Álvaro Sáenz Zúñiga
Presbítero
asaenz@liturgo.org
El cuarto domingo de Cuaresma nos regala textos apreciados por los cristianos y que sintetizan la experiencia del creyente. Es el diálogo del Señor con un fariseo llamado Nicodemo, que se sentía atraído por su palabra, pero que vino “de noche”, es decir, como oculto para que nadie lo viera.
Jesús anuncia a Nicodemo cosas grandes. Primero, lo urge a nacer de nuevo por el agua y el Espíritu Santo. El bautismo es punto de partida para quienes buscan la salvación. De esta manera Jesús anticipa al conocedor de la ley y los profetas, la inminencia de la redención universal.
Luego, viene un planteo profético: Jesús sería levantado en alto como izó la serpiente Moisés en el desierto. Quizá este “simpatizante de Jesús” imaginó que “ser levantado en alto” suponía triunfo del Mesías, glorificación.

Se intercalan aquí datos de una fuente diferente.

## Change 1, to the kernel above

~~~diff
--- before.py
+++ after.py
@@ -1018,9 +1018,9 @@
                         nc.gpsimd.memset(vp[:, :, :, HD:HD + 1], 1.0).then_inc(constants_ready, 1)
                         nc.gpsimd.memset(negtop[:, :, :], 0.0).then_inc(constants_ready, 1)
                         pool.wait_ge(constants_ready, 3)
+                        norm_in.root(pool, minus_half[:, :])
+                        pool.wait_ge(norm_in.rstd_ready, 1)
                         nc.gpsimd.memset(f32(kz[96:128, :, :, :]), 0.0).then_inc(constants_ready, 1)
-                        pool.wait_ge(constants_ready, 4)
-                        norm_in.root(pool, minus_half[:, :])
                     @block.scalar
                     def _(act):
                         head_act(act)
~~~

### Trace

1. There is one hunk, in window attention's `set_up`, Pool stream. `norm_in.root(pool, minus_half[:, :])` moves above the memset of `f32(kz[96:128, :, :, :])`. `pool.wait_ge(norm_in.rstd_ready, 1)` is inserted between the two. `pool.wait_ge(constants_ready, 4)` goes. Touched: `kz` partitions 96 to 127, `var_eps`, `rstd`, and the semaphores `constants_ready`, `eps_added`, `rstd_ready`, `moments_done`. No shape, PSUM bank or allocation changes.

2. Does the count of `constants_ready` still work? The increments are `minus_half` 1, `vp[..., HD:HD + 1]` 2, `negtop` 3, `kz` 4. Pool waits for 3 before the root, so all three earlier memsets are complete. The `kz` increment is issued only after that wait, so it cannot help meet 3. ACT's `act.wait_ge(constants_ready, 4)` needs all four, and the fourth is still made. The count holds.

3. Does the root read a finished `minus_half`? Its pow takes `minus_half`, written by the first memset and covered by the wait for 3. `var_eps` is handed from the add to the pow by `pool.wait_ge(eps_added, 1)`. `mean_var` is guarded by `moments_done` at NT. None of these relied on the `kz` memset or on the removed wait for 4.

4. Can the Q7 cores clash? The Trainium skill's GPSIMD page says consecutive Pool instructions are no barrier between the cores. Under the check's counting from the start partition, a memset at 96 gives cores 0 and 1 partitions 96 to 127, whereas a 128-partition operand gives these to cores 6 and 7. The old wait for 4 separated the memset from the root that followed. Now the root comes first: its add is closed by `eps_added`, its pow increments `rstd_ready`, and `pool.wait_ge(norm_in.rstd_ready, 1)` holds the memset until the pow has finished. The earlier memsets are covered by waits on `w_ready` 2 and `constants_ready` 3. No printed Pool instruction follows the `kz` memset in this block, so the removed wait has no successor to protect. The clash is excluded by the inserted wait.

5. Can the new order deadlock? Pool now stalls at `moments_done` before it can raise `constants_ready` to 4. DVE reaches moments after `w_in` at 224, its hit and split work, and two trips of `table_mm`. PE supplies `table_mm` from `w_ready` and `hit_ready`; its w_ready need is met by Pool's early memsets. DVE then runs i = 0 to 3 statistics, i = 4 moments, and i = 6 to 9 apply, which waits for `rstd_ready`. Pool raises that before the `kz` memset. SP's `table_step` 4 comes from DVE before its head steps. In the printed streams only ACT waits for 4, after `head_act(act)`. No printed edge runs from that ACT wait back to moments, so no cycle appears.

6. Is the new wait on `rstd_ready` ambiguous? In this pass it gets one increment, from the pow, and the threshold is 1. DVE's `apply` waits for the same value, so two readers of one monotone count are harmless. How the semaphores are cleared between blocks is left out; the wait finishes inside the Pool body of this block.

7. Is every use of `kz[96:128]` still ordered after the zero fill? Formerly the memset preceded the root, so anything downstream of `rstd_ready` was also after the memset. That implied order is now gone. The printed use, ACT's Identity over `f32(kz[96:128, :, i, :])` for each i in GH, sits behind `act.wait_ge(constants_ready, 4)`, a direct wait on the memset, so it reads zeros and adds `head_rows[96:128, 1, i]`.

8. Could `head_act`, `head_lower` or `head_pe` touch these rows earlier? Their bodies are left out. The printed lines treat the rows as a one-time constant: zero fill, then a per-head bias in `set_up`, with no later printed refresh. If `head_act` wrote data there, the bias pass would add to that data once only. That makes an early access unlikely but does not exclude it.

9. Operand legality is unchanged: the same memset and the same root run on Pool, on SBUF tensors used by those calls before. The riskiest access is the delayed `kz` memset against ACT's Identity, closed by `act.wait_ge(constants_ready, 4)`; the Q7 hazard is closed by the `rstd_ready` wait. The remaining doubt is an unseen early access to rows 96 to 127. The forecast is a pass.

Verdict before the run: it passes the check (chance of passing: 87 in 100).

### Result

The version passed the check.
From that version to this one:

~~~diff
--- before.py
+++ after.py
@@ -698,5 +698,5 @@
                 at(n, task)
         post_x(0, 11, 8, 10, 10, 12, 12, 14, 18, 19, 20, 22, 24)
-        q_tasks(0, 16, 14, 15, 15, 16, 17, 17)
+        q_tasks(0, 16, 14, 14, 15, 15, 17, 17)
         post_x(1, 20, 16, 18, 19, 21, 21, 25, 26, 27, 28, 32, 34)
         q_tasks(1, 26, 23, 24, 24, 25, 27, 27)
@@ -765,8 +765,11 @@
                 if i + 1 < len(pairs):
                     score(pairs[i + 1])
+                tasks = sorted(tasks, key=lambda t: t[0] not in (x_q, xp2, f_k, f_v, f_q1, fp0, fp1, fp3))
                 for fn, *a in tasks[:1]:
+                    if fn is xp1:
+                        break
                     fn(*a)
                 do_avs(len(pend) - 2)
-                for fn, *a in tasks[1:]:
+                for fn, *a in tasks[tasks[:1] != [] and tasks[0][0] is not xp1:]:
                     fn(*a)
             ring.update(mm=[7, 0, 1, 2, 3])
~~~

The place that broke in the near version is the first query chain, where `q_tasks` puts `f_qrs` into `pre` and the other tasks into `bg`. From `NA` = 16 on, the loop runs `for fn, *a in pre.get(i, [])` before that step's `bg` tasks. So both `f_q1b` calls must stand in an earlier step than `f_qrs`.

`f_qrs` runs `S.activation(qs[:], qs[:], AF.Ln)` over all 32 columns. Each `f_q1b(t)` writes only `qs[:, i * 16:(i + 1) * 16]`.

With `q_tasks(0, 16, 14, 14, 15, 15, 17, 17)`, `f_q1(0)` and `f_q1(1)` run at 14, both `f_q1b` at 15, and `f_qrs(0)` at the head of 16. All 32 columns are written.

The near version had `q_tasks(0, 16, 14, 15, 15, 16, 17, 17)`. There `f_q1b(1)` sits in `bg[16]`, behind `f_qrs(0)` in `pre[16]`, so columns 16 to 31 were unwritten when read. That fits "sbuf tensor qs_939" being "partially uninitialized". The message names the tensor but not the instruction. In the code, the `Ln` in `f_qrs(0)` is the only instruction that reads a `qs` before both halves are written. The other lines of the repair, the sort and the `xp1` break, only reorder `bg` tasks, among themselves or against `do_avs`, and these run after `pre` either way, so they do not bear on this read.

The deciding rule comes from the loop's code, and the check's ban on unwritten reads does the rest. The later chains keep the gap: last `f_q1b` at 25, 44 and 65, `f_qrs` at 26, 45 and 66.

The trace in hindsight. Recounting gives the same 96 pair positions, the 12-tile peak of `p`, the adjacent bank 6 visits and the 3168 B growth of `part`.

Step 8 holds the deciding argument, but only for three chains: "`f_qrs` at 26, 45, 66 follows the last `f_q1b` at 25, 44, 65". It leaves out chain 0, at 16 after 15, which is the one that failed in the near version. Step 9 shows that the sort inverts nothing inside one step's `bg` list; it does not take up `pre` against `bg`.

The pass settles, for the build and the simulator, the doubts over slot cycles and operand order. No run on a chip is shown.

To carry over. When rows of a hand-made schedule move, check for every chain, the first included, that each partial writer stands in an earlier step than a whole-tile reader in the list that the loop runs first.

Al igual que esa serpiente salvó a los mordidos de serpiente, Jesús, ser humano, es la fuente de salvación para todos los seres humanos.
Y luego nos regala una frase capital: “Tanto amó Dios al mundo que le entregó a su hijo único para que todo el crea en él no muera, sino que tenga vida eterna”. Desde el amor infinito de Dios por nosotros, plantea el regalo que nos hace de su hijo, en rescate por todos.
Después, viene un principio que olvidamos: “Dios no envió a su hijo al mundo para condenar al mundo, sino para que el mundo se salve por él”. Debemos asumir estas palabras a como dé lugar: Dios no nos quiere destruidos ni muertos, sino salvos en su reino, pero nos pide un signo de que aceptamos su amor y es creer en Jesucristo. Creer hace la diferencia entre la vida y la muerte. Eso se describe en pocas palabras: “El que cree no será condenado”. Esa frase nos conforta, porque nosotros decimos creer, pero nos angustia cuando dice: “El que no cree ya está condenado”. El texto concluye diciendo que Jesús es la luz del mundo.
Contemplemos la misión de Jesucristo, que es iluminarnos, marcarnos el camino hacia el Padre celestial. Al abrazarnos a Cristo y dejarnos iluminar por su gloria, con su luz logramos conocernos a nosotros mismos. Ese es precisamente el juicio al que seremos sometidos. La luz de Cristo dirá cómo somos.
Cristo es el modelo al que debemos acogernos, la medida y el prototipo del ser humano perfecto. Abracémonos a él, imitémoslo, aceptémoslo, dejémonos iluminar por su luz y así obtendremos la salvación.